The International Monetary Fund (IMF) primarily emphasizes macroeconomic indicators such as the current account balance, exchange rates, monetary policy, tax-to-GDP ratio, GDP growth and public debt, among others. However, its strategies and oversight aimed at enhancing these indicators often appear superficial and skewed.

Rather than adhering to its foundational objectives – which stress elevating incomes and bolstering productive forces – the IMF’s interventions often resemble a one-size-fits-all solution (or a cookie-cutter approach), only addressing surface symptoms. Such a narrow approach neglects the intricate, unique socio-economic challenges individual countries face. By leaning on this generalized strategy, the IMF inadvertently risks offering solutions that might not be entirely applicable or beneficial in all contexts.

Nature has endowed humanity with an abundance of natural resources, consistent across millennia. Yet, it was the undeveloped cognitive capacity of humans that hindered our ability to convert these dormant resources into tangible, usable forms. Had humans possessed a more advanced intellectual capability, perhaps our utilization of these resources would have been more effective and diverse.

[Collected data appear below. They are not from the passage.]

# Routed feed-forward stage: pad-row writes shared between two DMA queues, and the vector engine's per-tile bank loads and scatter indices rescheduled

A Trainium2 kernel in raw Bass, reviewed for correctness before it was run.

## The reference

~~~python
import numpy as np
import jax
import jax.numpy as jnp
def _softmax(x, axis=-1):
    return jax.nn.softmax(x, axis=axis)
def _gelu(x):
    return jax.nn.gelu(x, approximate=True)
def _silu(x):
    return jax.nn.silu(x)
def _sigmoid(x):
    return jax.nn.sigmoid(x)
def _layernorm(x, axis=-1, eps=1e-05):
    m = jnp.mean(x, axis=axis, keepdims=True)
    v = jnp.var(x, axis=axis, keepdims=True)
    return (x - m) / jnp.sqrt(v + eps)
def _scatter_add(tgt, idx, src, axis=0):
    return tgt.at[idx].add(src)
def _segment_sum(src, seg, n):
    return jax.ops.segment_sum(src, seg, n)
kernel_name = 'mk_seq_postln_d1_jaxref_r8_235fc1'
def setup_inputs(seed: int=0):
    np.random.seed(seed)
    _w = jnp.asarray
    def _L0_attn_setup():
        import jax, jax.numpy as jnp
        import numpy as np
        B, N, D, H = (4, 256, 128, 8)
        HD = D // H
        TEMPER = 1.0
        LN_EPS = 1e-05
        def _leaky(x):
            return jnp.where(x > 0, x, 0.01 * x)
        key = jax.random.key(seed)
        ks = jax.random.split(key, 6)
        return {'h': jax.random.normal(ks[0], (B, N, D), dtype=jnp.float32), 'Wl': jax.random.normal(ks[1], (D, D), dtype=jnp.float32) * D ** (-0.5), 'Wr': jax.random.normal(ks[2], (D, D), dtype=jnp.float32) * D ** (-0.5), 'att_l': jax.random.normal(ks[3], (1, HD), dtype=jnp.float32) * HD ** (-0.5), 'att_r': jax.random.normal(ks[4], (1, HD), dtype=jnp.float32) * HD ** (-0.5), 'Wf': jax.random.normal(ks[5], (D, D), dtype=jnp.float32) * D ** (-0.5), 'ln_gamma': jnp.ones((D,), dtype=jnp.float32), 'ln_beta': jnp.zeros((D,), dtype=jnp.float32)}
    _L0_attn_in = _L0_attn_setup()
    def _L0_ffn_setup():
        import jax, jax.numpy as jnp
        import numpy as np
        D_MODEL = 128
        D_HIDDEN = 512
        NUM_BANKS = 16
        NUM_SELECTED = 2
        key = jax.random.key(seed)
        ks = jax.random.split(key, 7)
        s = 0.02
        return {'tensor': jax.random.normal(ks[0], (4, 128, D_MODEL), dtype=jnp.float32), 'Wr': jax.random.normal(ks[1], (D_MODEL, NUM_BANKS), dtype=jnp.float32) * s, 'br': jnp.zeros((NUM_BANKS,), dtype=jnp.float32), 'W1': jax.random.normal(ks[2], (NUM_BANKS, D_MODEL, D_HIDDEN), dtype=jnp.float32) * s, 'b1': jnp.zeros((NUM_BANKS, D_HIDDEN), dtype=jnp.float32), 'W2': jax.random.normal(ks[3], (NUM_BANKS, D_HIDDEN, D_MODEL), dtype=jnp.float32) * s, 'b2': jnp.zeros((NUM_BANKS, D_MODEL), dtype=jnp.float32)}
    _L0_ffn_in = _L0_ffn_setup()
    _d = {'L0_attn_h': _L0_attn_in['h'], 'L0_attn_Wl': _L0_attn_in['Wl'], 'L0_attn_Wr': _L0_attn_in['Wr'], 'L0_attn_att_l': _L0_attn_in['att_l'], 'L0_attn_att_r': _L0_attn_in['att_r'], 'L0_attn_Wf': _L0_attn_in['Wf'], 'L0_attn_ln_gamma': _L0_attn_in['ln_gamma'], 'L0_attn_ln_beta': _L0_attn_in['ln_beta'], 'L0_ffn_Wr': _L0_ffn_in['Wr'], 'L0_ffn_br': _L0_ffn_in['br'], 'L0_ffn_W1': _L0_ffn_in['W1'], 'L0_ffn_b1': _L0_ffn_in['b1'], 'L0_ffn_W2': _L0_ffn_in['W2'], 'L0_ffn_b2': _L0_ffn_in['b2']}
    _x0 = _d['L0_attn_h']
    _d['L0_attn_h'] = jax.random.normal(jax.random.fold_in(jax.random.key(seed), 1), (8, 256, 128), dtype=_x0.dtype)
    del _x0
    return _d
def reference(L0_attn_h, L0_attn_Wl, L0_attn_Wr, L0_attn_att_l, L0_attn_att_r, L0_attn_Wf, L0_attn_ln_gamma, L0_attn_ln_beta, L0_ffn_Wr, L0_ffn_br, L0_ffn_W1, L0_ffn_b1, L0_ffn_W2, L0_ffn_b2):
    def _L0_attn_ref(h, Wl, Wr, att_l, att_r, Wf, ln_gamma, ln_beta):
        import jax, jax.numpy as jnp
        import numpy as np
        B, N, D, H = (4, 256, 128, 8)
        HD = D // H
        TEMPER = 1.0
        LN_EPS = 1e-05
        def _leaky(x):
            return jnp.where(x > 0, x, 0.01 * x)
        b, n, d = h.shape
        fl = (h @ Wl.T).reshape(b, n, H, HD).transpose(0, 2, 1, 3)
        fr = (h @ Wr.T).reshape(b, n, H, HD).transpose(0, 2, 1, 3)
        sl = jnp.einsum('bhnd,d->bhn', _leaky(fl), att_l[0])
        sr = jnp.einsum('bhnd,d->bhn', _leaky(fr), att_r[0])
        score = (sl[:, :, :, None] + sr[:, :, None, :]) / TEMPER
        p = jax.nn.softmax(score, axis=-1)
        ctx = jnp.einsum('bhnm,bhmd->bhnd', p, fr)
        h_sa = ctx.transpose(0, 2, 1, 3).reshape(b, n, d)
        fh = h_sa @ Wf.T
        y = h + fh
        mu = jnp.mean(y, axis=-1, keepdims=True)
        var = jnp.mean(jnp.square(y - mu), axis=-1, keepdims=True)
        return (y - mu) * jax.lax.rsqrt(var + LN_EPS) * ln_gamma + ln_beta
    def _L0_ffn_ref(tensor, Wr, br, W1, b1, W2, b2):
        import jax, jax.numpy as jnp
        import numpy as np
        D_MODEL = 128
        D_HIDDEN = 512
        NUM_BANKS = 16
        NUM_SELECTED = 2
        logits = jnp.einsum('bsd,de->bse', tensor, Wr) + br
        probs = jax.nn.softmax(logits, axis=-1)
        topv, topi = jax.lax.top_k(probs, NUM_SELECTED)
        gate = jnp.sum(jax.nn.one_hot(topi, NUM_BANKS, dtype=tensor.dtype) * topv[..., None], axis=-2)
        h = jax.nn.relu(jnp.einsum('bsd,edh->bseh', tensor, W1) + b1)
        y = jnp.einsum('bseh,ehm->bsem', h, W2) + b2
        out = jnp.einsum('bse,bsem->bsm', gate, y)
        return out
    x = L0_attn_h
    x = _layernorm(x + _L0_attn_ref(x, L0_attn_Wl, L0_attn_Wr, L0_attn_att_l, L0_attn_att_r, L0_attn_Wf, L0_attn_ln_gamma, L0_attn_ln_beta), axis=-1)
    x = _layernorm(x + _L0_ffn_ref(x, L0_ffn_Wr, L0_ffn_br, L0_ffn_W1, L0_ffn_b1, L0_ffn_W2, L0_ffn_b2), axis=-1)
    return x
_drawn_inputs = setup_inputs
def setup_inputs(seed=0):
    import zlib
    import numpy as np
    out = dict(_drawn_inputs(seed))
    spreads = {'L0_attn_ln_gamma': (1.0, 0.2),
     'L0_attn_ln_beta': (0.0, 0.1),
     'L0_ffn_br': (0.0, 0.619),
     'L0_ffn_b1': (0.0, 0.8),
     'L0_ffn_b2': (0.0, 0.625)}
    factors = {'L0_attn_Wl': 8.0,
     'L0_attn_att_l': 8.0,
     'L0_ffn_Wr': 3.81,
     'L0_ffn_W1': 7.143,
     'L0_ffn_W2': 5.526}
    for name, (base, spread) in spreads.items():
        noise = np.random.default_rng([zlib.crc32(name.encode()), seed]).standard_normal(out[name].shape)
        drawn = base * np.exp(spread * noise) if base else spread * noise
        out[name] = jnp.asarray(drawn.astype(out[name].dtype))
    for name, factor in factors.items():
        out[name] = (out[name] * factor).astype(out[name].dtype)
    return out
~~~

The latent potential of human intellect is boundless. But for it to be truly unlocked and to transform potential resources into kinetic ones, it requires a nurturing environment. This environment would emphasize comprehensive education and skill development, supported by a robust scientific and technological infrastructure. In essence, while natural resources have always been at our disposal, it is the enhanced brainpower, honed through education and hands-on experience in state- of-the-art settings, that allows us to harness them fully.

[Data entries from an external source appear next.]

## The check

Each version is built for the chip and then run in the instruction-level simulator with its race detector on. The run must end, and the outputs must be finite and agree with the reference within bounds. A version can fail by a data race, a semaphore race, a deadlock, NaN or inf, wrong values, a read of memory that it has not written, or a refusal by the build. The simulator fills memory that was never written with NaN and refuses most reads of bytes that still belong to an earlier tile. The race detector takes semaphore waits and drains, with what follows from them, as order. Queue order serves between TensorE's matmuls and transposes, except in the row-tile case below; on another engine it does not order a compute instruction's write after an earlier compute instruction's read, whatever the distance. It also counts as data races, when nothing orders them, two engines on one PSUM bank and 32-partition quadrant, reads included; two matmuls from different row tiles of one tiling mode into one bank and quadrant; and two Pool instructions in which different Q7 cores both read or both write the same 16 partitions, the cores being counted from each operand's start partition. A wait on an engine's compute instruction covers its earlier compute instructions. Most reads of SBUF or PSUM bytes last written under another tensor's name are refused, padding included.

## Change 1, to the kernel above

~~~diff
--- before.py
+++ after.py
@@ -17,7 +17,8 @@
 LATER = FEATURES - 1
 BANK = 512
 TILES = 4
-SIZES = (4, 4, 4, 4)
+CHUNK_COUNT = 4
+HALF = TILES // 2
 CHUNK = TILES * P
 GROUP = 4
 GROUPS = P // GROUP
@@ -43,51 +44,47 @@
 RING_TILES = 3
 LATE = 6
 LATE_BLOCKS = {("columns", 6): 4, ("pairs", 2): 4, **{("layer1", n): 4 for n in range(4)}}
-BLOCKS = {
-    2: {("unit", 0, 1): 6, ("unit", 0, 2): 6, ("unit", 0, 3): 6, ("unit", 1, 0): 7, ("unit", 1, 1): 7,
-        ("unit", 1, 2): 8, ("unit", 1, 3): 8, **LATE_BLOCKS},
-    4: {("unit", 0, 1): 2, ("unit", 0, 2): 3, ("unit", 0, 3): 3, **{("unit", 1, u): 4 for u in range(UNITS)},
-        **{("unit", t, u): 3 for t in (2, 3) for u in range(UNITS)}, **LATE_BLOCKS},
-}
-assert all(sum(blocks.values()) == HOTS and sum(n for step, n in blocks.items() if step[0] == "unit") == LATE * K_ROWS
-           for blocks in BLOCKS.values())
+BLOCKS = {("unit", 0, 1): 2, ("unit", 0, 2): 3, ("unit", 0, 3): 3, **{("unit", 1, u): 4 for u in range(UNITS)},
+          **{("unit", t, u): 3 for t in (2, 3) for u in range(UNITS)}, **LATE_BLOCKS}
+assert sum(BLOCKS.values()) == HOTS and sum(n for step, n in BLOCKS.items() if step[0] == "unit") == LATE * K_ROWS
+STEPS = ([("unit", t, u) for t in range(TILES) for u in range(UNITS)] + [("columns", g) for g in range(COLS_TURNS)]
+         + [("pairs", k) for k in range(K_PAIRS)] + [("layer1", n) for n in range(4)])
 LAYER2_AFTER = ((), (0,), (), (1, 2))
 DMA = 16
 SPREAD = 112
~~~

Thus, the challenge for institutions like the IMF is not just to ensure economic growth and stability but also to prioritize and invest in the ultimate resource: human capital. Only by equipping individuals with knowledge, skills, and resources can we hope to achieve sustained and balanced global growth.

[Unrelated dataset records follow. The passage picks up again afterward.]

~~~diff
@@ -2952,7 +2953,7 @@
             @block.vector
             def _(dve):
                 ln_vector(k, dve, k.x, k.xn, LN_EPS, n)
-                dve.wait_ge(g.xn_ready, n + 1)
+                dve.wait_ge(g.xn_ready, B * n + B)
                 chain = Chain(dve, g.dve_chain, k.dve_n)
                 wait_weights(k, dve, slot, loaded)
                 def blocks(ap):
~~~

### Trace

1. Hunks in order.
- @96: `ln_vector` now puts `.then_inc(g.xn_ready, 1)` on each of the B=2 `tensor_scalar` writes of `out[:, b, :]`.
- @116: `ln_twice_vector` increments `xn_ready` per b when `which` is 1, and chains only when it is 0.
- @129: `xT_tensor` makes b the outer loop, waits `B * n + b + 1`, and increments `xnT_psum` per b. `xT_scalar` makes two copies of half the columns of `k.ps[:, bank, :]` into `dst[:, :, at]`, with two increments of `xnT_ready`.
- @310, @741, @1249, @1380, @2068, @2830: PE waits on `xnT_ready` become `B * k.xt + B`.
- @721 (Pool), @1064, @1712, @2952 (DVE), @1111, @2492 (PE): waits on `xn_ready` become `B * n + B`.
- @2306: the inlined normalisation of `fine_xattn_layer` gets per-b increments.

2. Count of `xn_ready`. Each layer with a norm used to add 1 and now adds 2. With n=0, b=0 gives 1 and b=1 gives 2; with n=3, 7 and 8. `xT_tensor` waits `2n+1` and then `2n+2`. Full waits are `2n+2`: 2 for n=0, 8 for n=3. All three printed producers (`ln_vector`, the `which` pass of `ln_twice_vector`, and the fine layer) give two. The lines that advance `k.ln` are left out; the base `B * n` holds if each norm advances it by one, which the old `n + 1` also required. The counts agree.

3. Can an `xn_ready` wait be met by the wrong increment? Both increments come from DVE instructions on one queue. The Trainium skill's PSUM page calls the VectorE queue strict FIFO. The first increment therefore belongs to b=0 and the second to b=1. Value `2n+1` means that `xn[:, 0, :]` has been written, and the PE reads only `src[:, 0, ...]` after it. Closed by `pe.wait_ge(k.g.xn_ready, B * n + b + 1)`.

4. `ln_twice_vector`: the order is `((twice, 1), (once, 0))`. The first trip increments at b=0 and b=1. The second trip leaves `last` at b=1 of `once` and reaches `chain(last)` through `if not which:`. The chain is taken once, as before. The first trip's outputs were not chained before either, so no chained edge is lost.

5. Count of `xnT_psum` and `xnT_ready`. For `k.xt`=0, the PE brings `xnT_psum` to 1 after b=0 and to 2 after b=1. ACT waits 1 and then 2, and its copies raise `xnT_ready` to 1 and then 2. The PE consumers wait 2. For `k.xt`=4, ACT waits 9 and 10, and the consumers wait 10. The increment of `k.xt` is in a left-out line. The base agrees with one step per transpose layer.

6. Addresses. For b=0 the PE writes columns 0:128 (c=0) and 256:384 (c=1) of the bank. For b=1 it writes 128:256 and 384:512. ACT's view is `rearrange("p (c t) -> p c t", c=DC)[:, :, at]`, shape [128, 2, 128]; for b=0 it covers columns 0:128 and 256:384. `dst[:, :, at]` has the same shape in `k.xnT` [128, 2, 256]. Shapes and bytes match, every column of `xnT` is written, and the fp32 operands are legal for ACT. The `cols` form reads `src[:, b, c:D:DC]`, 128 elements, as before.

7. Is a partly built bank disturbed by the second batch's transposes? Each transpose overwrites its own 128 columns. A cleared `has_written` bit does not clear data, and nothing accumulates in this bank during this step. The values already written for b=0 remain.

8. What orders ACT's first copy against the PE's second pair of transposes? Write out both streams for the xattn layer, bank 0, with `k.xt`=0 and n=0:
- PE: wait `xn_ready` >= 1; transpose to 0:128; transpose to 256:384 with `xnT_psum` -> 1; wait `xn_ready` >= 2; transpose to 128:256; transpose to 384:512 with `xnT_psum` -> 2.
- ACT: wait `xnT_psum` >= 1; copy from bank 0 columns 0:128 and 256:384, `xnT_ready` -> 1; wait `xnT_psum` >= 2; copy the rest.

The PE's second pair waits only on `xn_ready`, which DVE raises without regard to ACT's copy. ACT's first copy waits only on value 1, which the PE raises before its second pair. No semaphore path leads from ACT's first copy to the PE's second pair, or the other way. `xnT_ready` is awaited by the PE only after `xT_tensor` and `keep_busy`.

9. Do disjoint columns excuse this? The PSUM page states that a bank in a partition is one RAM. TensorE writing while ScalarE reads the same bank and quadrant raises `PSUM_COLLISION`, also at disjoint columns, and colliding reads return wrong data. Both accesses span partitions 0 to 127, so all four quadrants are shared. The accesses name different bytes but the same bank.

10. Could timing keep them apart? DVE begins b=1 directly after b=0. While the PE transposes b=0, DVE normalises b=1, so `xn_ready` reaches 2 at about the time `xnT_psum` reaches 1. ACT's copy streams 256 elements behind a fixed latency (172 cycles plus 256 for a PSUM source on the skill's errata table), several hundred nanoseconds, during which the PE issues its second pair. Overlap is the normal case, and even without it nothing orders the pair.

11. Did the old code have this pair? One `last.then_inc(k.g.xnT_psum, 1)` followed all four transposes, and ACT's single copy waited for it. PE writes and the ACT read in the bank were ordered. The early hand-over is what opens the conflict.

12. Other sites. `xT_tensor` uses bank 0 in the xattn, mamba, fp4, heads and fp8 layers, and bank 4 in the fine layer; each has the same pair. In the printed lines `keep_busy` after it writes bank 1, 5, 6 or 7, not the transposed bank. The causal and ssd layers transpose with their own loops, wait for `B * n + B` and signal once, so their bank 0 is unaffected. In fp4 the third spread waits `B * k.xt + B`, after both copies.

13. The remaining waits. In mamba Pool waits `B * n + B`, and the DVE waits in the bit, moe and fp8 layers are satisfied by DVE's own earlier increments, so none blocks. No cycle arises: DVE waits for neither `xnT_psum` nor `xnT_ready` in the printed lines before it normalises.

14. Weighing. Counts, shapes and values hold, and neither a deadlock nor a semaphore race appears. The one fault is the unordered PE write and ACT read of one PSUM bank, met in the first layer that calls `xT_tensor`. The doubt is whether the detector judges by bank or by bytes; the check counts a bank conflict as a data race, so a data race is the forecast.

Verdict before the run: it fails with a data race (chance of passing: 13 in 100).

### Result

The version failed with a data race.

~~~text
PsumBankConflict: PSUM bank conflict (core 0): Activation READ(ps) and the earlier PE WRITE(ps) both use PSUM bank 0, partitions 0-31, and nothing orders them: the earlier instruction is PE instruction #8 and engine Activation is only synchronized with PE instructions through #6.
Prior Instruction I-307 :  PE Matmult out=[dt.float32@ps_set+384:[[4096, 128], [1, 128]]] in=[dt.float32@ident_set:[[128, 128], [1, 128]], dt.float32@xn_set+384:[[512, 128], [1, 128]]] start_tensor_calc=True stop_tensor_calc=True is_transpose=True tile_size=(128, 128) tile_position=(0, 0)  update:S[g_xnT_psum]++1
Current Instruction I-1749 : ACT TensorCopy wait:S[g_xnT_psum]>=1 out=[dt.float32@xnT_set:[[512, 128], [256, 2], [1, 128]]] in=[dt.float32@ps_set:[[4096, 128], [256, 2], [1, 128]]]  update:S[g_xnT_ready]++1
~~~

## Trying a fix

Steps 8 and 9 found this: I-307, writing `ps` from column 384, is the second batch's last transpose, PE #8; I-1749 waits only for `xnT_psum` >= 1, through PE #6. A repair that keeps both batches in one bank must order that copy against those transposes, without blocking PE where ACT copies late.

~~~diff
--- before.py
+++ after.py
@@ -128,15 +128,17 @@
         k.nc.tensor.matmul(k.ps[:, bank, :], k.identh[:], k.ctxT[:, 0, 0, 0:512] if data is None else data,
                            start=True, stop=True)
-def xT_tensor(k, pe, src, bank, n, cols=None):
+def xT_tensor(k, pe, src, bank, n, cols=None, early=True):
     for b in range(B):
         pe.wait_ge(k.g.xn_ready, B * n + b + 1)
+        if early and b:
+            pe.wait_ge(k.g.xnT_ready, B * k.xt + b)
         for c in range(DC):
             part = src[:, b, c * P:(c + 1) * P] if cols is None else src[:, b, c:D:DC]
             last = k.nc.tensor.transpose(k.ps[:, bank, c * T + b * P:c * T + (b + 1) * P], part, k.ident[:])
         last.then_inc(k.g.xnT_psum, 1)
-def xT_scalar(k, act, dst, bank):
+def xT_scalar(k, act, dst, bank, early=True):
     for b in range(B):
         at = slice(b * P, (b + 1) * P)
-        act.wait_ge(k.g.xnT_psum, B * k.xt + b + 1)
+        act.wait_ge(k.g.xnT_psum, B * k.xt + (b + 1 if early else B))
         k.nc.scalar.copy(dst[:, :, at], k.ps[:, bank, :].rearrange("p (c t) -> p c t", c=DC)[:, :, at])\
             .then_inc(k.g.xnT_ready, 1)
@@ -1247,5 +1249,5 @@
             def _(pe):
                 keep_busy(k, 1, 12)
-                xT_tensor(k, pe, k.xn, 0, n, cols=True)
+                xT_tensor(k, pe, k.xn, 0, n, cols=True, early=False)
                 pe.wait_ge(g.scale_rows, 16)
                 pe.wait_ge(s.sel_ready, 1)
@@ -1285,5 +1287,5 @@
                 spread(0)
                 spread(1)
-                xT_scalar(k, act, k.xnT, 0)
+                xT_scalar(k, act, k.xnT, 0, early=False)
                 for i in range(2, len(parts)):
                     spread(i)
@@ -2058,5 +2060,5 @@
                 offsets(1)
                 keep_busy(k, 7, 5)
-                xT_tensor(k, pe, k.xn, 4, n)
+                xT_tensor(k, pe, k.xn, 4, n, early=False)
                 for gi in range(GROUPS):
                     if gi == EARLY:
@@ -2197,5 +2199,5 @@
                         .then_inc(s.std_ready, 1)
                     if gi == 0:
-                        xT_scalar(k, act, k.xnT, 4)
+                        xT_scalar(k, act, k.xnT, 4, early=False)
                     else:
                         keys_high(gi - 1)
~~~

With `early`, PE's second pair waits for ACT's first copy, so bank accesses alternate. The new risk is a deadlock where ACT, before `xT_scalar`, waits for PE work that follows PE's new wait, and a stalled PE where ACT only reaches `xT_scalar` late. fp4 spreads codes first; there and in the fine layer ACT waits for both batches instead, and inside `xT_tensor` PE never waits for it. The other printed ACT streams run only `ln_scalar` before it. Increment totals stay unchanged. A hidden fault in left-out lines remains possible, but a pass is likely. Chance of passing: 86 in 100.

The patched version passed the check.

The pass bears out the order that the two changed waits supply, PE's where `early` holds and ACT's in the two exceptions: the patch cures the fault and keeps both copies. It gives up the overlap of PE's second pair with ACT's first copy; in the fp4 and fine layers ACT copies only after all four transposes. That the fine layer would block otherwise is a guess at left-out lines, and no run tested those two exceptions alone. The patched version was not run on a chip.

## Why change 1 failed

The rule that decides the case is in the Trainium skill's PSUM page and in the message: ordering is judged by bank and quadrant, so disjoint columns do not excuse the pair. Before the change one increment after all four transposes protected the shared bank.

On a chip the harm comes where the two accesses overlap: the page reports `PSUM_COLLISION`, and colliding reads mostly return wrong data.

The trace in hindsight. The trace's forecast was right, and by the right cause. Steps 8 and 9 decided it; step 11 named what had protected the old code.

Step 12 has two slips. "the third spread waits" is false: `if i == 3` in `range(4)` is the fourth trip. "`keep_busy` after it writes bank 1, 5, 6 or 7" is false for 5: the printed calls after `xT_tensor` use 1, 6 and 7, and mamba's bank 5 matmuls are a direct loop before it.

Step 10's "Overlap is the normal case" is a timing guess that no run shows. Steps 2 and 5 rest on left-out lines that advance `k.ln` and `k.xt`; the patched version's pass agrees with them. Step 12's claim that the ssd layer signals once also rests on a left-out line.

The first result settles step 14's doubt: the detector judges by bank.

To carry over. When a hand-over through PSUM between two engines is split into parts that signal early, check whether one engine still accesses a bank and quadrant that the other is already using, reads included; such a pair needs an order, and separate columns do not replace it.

One of the most glaring illustrations of this symptomatic approach, and its subsequent adverse outcomes, manifested during the financial crisis in the US. The 2008 economic downturn serves as a poignant case study in this regard. Many sceptics highlight this period, contending that the IMF inadvertently and indirectly played a role in amplifying the crisis. Their argument rests on the IMF’s endorsement of certain precarious financial policies.

Specifically, the IMF’s support for practices such as subprime lending and subprime mortgages, coupled with the unrestrained use of financial derivatives, became major points of contention. These financial instruments, while designed to stimulate economic activity and broaden the base of those who could access credit, also introduced significant systemic risks into the financial system.

Questions also arise regarding the IMF’s effectiveness in aiding stagnating economies, such as that of Japan. Despite a rapidly growing economy in the 1960s, 1970s, and 1980s, Japan has faced decades of stagnation and deflation. Is the IMF’s allegiance to the inequality model at fault?

Recent documents like the ‘IMF Country Report No 23/260’ for Pakistan released in July 2023 hint at solutions that lean heavily on so-called poverty reduction initiatives like the BISP. Yet, many economists would argue that sole reliance on charity programmes without a comprehensive strategy for free and compulsory high-tech education, skill development and job creation is a waste of scare resources.

Why hasn’t the IMF prioritized the digitization of government processes or emphasized education and skill development for young professionals? Digitalization promises not just transparency but also increased efficiency, reduced wastage, and decreased corruption. These steps could boost wealth, raise individual incomes, augment exports, decrease imports, balance trade, and improve the tax-to-GDP ratio.

Has the IMF ever encouraged governments to implement proactive disclosures, allowing citizens to understand governmental decisions and expenditures?

Such transparency can enhance accountability, streamline operations, and ultimately confront corrupt systems. While the IMF’s goals might be noble, its focus and methodology remain the subject of intense debate and scrutiny.